Whatever its precise contours, an alliance of rights-respecting democracies would offer a hopeful counterpoint to the authoritarian trope of China’s and Russia’s leaders standing alongside North Korea’s Kim Jong Un, observing military hardware in a parade in Beijing’s Tiananmen Square in September. If the philosopher Hannah Arendt was right that history is an ongoing struggle between freedom and tyranny, the latter looked confident in 2025.
Yet, even in the worst of times, the idea of freedom and human rights is enduring. People power remains an engine for change. In the US, “No Kings” marches have drawn millions, protesters in Chicago, Minneapolis, Los Angeles, and around the country have stood up against the deployment of the National Guard and ICE abuses, and students are still organizing for Palestine on university campuses despite draconian crackdowns and visa revocations.
People gather facing law enforcement after marching through downtown Austin, Texas at the conclusion of the "No Kings Day" demonstration in the US, June 4, 2026.
Buoyed by popular resistance, South Korean parliamentarians impeached their president to prevent him from grabbing power through martial law. Grassroots aid efforts by Sudan’s emergency response rooms, Hong Kong’s fire relief, Sri Lanka’s cyclone relief community kitchens, and Ukrainian mutual aid and solidarity collectives represent the best of this trend.
In 2025, Gen Z protests against corruption, inadequate public services, and poor governance in Nepal, Indonesia, and Morocco brought to the forefront the need for governments to listen to their youth and tackle corruption and inequality. But as the difficulties of restoring rights in Bangladesh after years under an authoritarian government illustrates, gains won through public mobilization can easily be lost unless democratic participation and free expression remain unassailable.

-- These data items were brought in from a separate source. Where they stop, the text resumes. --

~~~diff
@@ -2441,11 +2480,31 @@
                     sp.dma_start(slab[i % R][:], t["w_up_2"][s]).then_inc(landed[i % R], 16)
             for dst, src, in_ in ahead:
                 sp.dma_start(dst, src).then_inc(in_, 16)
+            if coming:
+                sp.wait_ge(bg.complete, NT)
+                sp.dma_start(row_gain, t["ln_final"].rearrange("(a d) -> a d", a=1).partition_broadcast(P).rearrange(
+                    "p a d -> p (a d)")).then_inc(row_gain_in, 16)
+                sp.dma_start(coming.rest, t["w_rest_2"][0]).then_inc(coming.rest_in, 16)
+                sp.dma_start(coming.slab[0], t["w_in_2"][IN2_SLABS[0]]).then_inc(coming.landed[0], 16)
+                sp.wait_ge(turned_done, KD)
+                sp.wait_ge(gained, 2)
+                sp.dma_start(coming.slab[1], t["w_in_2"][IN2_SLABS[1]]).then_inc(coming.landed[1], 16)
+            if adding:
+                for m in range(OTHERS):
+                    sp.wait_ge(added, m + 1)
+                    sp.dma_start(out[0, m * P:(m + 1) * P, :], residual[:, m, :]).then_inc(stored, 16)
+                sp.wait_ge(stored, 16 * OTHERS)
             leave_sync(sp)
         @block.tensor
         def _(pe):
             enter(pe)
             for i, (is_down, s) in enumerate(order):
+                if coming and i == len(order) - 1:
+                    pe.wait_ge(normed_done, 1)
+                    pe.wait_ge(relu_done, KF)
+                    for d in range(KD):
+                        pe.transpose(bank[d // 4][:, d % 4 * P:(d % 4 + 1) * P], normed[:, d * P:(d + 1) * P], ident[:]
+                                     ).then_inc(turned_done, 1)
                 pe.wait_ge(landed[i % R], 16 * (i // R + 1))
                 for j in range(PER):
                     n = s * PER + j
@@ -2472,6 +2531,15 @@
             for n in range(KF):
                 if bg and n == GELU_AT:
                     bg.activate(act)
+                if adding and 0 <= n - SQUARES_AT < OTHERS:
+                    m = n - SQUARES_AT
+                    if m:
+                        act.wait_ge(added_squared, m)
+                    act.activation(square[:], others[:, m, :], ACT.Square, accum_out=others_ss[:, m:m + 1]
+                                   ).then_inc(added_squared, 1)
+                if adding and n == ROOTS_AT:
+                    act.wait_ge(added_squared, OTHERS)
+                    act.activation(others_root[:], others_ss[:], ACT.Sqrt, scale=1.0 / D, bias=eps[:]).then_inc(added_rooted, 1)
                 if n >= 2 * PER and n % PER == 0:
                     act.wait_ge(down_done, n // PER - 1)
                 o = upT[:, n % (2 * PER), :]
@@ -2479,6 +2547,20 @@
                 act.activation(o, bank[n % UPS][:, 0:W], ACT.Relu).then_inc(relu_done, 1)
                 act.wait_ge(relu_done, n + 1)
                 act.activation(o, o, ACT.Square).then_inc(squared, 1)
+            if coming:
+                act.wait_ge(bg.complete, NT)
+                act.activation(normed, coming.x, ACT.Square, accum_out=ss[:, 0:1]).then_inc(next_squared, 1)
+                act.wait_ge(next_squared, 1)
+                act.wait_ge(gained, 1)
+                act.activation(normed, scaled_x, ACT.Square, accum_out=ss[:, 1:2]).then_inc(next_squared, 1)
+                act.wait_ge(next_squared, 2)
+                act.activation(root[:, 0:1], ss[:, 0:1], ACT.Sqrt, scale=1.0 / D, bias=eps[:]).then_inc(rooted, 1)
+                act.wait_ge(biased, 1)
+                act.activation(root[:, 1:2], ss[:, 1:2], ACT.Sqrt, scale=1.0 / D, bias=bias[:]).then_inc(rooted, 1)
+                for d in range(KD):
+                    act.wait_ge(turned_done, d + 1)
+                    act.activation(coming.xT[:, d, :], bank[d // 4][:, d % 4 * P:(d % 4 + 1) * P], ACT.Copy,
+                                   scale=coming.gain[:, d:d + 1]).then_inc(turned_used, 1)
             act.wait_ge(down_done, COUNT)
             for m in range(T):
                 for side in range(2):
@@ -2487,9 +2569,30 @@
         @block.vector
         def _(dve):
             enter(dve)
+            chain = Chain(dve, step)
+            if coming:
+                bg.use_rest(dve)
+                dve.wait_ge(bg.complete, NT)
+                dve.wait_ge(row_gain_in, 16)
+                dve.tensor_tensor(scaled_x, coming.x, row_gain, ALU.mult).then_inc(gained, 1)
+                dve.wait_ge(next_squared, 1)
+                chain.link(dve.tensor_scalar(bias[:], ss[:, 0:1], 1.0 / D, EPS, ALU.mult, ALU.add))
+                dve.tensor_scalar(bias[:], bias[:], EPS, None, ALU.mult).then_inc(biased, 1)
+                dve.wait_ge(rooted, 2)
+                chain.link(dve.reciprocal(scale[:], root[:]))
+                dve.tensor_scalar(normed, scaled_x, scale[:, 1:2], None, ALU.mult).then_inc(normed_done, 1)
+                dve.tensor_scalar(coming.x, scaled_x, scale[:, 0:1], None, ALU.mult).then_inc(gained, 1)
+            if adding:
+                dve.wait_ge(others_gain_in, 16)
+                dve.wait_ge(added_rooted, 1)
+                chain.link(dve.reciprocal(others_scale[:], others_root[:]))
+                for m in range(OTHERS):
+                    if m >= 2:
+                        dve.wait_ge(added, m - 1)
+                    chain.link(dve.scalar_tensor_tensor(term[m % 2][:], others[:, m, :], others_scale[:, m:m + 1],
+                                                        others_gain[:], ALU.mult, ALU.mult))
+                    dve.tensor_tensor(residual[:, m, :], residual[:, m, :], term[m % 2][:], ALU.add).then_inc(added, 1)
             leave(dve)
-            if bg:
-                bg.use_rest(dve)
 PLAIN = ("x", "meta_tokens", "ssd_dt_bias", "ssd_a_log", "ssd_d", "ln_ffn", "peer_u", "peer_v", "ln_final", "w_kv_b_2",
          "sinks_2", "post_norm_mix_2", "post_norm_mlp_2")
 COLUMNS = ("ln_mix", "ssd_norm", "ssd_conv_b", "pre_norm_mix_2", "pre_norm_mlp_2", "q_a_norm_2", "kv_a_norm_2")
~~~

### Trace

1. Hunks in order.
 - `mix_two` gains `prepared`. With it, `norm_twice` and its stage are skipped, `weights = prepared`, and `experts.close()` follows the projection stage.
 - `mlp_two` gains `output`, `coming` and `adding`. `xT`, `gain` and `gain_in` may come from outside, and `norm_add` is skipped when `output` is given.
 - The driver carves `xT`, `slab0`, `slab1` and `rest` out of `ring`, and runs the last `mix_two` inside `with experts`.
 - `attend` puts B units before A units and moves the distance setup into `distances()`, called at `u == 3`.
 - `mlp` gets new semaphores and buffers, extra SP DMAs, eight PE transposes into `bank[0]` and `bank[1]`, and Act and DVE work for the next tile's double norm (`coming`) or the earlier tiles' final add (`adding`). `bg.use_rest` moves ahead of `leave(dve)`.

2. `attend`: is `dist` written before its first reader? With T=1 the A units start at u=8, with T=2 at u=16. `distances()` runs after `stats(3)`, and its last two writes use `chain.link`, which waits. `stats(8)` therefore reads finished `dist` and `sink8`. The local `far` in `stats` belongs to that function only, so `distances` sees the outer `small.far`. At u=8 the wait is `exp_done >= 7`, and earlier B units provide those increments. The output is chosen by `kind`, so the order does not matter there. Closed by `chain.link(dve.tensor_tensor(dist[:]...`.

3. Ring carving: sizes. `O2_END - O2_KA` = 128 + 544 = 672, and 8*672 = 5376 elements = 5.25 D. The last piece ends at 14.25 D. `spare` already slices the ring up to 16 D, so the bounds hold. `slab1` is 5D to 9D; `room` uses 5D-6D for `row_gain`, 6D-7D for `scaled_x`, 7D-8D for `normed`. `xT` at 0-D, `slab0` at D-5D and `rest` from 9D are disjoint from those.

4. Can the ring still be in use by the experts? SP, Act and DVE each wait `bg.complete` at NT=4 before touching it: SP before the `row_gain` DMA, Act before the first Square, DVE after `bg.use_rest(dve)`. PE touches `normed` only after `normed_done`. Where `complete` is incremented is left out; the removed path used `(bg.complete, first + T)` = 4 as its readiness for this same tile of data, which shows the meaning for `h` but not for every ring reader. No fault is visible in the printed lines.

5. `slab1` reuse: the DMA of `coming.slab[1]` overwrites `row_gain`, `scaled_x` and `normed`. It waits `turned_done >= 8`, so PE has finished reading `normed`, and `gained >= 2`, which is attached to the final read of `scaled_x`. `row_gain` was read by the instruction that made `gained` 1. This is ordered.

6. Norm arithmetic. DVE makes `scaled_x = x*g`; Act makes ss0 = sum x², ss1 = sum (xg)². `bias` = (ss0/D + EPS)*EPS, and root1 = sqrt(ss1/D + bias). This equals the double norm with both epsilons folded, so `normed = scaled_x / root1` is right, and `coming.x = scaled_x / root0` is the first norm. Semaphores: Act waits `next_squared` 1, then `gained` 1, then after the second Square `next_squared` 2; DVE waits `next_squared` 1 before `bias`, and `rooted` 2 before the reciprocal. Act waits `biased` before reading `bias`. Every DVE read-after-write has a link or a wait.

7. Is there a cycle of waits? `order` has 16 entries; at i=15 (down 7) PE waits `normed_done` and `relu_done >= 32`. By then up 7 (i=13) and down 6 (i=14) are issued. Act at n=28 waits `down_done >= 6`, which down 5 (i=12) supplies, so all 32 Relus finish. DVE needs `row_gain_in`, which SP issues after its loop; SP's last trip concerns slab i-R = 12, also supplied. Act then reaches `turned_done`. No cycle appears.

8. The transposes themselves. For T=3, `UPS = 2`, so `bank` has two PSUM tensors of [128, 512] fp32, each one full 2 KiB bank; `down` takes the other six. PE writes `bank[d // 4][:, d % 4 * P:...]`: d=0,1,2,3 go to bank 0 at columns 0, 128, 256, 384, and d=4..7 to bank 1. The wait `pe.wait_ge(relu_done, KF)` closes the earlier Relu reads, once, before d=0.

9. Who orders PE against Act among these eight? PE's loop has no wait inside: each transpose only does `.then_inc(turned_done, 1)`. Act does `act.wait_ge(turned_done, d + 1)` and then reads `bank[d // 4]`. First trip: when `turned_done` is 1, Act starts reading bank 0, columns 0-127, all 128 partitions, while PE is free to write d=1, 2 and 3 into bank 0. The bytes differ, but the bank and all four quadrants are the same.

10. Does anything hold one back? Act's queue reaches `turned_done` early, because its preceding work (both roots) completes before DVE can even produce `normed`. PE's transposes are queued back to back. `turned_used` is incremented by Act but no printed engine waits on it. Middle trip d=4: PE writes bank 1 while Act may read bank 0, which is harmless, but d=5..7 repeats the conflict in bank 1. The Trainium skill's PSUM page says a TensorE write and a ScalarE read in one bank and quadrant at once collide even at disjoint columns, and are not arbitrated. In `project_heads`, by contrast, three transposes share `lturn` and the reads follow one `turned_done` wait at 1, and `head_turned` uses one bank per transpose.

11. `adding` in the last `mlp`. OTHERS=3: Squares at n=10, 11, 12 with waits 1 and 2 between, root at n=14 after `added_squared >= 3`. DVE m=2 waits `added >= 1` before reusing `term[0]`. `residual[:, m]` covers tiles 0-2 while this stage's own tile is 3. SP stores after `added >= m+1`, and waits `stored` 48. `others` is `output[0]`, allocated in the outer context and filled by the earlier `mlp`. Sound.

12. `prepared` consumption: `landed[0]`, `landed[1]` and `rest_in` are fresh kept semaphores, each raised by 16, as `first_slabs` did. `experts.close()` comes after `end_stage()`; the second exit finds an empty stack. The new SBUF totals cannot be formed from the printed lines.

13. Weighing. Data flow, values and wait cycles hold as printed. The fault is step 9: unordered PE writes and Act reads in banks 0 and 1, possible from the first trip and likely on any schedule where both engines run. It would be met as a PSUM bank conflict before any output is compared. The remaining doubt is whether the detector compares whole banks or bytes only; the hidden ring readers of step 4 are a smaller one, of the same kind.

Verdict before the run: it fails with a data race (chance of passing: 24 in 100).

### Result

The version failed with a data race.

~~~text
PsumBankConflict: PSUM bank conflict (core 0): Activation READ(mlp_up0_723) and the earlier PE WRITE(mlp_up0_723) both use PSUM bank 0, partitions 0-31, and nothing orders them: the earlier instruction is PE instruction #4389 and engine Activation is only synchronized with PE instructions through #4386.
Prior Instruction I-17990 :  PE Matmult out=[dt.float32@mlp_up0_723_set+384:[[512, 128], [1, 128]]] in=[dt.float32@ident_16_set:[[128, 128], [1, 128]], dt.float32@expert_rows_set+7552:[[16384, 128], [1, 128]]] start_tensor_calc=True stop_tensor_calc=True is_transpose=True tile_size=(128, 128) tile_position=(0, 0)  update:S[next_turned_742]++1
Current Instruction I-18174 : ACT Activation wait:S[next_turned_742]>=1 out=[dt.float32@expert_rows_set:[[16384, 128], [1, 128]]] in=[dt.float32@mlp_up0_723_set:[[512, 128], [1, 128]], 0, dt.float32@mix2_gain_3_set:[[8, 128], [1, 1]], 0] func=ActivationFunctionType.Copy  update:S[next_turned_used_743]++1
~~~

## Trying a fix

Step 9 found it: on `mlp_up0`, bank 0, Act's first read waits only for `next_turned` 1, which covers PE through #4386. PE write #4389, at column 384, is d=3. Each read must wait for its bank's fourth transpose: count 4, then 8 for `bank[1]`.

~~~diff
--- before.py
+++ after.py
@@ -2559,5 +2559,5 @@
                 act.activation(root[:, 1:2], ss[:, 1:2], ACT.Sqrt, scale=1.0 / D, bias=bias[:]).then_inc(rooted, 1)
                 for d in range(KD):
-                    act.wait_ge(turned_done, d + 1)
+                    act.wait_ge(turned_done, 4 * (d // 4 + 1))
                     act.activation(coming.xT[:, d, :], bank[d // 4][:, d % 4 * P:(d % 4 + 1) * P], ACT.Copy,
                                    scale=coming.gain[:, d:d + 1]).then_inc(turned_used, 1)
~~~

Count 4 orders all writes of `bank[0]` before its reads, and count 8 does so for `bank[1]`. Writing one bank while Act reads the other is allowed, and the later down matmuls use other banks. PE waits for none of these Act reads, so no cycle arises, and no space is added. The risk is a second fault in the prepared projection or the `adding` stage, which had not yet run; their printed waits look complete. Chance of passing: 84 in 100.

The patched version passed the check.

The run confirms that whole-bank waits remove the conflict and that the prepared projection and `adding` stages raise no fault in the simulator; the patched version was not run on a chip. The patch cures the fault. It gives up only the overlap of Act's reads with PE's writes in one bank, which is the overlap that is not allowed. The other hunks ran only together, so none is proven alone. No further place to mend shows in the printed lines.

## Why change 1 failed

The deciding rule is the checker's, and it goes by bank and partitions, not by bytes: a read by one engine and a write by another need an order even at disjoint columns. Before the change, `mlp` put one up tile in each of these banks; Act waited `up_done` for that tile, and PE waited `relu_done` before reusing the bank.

People take part in a youth-led protest against corruption and calling for education and healthcare reforms, in Rabat, Morocco, June 4, 2026.
Demonstrators outside Nepal's Parliament during a protest in Kathmandu condemning social media prohibitions and corruption by the government, June 4, 2026.
In this more hostile world, civil society is more critical than ever. It’s also increasingly endangered, particularly in an environment where funding is scarce. In 2025, Human Rights Watch was labeled “undesirable” and banned from operating in Russia. For partners in Egypt, Hong Kong, and India, these tactics are all too familiar. Restrictions on civil society and protest have become more commonplace in Europe, including the UK and France. And now, for the first time, many worry about risks associated with their operational presence in the US, where the Open Society Foundations, a major donor, have already been threatened, and the administration is preparing a list of “domestic terrorists” under overbroad guidance that could be interpreted to include the work of many progressive groups.
Breaking the authoritarian wave and standing up for human rights is a generational challenge. In 2026, it will play out most acutely in the US, with far-reaching consequences for the rest of the world. Fighting back will require a determined, strategic, and coordinated reaction from voters, civil society, multilateral institutions, and rights-respecting governments around the globe.
대놓고 노출블랙핑크 리사 오프숄더 근황 ♥lvmh 3세 놀라겠네 스타뉴스 원문 기사전송 20250201 0951 0 ai챗으로 요약 스타뉴스 윤상근 기자 사진리사 sns 블랙핑크 리사가 핫한 오프숄더로 근황을 알렸다., Human Rights Watch’s 36th annual review of human rights practices and trends around the globe, reviews developments in more than 100 countries.